#### Problem to solve
Would you please retype, exactly, the lines of the listing below between the line with "5. Does core" and the line with "PSUM is involved.", inclusive?

#### Data
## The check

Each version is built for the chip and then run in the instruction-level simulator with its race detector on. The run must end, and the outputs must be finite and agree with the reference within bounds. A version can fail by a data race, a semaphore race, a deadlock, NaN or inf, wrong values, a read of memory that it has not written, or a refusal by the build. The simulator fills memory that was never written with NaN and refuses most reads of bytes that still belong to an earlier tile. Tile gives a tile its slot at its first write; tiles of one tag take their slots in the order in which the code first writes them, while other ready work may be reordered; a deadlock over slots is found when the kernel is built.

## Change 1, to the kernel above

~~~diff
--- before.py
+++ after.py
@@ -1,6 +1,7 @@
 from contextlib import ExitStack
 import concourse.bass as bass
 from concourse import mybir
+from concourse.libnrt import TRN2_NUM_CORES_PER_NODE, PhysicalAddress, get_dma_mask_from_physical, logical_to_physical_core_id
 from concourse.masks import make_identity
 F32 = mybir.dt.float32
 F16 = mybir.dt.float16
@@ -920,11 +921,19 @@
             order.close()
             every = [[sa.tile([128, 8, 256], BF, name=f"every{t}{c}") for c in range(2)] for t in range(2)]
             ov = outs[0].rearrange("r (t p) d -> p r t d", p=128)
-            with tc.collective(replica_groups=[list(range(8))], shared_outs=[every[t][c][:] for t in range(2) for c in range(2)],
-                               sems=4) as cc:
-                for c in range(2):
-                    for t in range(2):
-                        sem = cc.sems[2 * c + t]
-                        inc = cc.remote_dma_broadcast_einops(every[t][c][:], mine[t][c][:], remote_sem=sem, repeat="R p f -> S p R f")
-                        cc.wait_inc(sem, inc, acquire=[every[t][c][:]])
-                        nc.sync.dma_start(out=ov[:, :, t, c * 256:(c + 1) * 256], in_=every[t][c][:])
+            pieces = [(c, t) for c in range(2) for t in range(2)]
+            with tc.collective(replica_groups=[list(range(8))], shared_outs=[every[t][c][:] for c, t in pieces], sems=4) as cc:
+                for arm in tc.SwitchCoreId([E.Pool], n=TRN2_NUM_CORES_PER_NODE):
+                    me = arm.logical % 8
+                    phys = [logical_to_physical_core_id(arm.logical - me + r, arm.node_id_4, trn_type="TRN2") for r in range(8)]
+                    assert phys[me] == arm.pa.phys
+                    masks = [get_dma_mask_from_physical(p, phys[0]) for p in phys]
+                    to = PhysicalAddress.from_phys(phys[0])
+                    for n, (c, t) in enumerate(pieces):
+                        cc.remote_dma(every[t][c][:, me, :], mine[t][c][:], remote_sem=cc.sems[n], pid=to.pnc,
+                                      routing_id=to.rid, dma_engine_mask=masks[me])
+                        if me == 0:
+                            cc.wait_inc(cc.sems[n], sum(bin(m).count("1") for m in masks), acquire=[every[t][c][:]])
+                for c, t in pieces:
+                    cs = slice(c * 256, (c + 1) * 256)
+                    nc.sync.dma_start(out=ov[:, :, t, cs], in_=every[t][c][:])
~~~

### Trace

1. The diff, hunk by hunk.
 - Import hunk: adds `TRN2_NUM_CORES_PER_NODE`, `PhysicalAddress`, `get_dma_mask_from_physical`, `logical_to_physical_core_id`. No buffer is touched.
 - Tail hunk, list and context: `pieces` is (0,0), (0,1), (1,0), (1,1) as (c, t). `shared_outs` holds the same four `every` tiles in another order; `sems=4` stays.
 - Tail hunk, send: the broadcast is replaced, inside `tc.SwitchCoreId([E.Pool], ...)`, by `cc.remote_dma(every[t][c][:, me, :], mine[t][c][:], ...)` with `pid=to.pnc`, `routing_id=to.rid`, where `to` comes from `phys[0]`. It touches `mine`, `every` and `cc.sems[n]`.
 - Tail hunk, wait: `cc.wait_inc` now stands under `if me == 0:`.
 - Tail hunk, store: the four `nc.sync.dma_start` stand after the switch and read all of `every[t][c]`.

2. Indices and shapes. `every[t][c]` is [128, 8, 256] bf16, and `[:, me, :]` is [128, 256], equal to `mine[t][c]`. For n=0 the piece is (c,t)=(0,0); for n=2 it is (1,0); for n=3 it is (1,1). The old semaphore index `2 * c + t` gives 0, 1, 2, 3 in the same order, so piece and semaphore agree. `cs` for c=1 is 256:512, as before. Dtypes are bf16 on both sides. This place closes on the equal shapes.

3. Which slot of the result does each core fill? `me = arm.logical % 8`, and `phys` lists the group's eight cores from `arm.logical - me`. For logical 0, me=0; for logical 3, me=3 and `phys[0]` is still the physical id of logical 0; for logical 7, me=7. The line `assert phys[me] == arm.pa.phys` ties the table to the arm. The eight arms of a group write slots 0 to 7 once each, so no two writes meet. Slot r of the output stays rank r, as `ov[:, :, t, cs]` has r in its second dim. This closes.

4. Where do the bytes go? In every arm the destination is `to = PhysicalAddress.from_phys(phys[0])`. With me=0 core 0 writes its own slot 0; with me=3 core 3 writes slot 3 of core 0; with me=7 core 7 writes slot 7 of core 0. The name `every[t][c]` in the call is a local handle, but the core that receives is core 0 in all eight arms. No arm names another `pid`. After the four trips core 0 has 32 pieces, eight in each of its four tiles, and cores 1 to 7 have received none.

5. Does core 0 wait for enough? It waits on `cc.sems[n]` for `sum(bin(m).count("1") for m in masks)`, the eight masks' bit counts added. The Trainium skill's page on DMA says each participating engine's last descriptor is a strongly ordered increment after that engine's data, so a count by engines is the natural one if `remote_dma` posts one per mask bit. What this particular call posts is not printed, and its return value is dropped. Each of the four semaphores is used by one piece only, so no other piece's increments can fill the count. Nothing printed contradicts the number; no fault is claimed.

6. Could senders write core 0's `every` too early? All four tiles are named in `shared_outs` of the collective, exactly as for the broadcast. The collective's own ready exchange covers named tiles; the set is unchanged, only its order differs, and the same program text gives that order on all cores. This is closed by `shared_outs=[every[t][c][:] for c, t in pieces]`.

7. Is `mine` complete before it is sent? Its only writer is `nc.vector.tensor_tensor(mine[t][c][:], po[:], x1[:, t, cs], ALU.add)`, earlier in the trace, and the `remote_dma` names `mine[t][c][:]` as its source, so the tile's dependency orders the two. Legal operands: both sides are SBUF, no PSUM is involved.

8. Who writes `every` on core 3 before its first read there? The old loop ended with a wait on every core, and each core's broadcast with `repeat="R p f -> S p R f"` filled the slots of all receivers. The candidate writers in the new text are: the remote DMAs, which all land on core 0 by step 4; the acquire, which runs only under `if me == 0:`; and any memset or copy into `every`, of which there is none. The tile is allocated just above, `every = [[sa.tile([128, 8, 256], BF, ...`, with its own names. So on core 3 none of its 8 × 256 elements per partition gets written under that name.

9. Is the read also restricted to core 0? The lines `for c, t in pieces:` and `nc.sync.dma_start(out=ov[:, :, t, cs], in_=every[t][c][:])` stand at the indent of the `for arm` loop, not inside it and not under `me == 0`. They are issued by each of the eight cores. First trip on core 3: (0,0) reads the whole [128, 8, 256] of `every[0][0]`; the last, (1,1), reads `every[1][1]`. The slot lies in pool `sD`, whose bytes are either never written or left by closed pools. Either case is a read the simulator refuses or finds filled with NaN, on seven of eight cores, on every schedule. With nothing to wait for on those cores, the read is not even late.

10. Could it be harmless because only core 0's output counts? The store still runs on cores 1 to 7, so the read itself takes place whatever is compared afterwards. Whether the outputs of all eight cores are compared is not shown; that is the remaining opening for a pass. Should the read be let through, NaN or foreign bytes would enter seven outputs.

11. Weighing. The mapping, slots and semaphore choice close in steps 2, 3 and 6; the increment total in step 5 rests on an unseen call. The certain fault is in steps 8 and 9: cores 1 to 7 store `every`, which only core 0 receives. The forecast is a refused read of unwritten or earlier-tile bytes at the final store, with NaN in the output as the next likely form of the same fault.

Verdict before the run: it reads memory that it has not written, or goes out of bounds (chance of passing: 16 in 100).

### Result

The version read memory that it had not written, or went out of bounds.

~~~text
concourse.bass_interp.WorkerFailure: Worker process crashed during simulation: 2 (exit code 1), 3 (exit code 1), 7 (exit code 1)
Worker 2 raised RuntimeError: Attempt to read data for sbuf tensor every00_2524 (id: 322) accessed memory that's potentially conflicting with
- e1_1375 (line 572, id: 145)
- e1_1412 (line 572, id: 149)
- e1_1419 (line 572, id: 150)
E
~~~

#### Answer to the exercise
5. Does core 0 wait for enough? It waits on `cc.sems[n]` for `sum(bin(m).count("1") for m in masks)`, the eight masks' bit counts added. The Trainium skill's page on DMA says each participating engine's last descriptor is a strongly ordered increment after that engine's data, so a count by engines is the natural one if `remote_dma` posts one per mask bit. What this particular call posts is not printed, and its return value is dropped. Each of the four semaphores is used by one piece only, so no other piece's increments can fill the count. Nothing printed contradicts the number; no fault is claimed.

6. Could senders write core 0's `every` too early? All four tiles are named in `shared_outs` of the collective, exactly as for the broadcast. The collective's own ready exchange covers named tiles; the set is unchanged, only its order differs, and the same program text gives that order on all cores. This is closed by `shared_outs=[every[t][c][:] for c, t in pieces]`.

7. Is `mine` complete before it is sent? Its only writer is `nc.vector.tensor_tensor(mine[t][c][:], po[:], x1[:, t, cs], ALU.add)`, earlier in the trace, and the `remote_dma` names `mine[t][c][:]` as its source, so the tile's dependency orders the two. Legal operands: both sides are SBUF, no PSUM is involved.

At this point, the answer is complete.